Nurix Therapeutics shares drop despite positive leukemia drug data
Nurix Therapeutics (NASDAQ:NRIX) released updated Phase 1a/b clinical data for its experimental leukemia drug, bexobrutideg, demonstrating sustained efficacy and high response rates across multiple lines of therapy for patients with chronic lymphocytic leukemia (CLL) and small lymphocytic lymphoma (SLL).
The Brisbane, California-based biopharmaceutical firm disclosed the findings in conjunction with an oral presentation scheduled for the European Hematology Association (EHA) 2026 Congress in Stockholm, Sweden.
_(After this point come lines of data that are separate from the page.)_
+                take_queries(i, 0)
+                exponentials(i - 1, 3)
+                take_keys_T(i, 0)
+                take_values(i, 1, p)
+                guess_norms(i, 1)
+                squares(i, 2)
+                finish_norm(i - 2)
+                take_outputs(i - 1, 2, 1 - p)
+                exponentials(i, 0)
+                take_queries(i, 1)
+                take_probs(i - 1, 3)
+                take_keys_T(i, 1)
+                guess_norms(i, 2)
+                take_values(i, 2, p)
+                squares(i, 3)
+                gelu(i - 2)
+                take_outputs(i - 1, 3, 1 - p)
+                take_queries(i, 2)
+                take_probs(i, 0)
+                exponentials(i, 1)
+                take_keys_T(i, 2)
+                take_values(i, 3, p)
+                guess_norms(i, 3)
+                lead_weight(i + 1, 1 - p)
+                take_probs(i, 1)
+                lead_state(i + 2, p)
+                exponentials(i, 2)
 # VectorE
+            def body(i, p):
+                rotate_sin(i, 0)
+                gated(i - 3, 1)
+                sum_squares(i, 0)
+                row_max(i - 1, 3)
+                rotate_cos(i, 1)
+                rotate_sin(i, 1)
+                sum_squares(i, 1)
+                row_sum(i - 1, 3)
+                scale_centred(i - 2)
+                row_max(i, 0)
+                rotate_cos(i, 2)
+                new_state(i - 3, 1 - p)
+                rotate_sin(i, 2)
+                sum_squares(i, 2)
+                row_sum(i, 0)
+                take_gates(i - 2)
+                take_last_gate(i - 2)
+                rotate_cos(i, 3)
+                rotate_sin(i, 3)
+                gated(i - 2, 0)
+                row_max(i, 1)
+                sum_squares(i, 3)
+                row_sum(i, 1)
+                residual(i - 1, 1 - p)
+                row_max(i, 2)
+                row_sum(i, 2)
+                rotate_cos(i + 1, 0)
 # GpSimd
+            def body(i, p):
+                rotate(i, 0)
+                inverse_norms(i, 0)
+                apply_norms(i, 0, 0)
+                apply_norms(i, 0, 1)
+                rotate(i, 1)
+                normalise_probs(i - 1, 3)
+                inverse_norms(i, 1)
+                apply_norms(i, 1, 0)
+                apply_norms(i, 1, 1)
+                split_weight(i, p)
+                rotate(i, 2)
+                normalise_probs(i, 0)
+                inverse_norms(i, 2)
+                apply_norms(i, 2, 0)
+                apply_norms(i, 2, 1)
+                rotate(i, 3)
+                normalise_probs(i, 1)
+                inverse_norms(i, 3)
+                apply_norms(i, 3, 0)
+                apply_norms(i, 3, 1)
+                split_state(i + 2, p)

Despite the positive clinical metrics, Nurix shares fell 4.2% in early trading as Wall Street adjusted models to account for the company's long-term capital expenditure commitments required to advance the candidate into late-stage registrational studies.
The clinical update evaluated bexobrutideg, an oral, targeted Bruton’s tyrosine kinase (BTK) protein degrader previously designated as NX-5948.
In a cohort of heavily pretreated, relapsed or refractory CLL and SLL patients who had failed a median of four prior therapies, the drug achieved an 83% objective response rate (ORR) alongside a median progression-free survival (PFS) of 22.1 months.
Crucially, the therapeutic activity remained consistent in high-risk patient subgroups, including individuals harboring complex genetic mutations that typically confer resistance to conventional, standard-of-care BTK inhibitors.
When moved into earlier lines of treatment, bexobrutideg showed enhanced potency.
In a trial cohort consisting of second-line patients who had progressed on an initial BTK inhibitor but had not yet received a BCL2 inhibitor, the objective response rate climbed to 92.9%.
On safety parameters, the molecule maintained a favorable tolerability profile with extended follow-up, recording a low 5.6% discontinuation rate due to drug-related adverse events, and no new-onset cases of atrial fibrillation.
The updated data drop follows a major corporate milestone reached earlier in the week, when Nurix signed a definitive global collaboration and licensing agreement with Swiss healthcare giant Roche.
Under the terms of that transaction, which is slated for final closure in the third quarter of 2026, Nurix will receive a $700 million upfront cash payment and remains eligible for up to $2.3 billion in subsequent milestone extensions.
However, the joint development structure dictates that Nurix must fund 40% of all global clinical trial costs, while Roche covers the remaining 60%.
With the companies actively preparing to launch a pivotal Phase 3 study in the summer of 2026 to evaluate bexobrutideg as a second-line therapy for CLL, analysts noted that near-term cash burn rates will accelerate significantly, offsetting some of the immediate enthusiasm surrounding the drug's competitive clinical profile.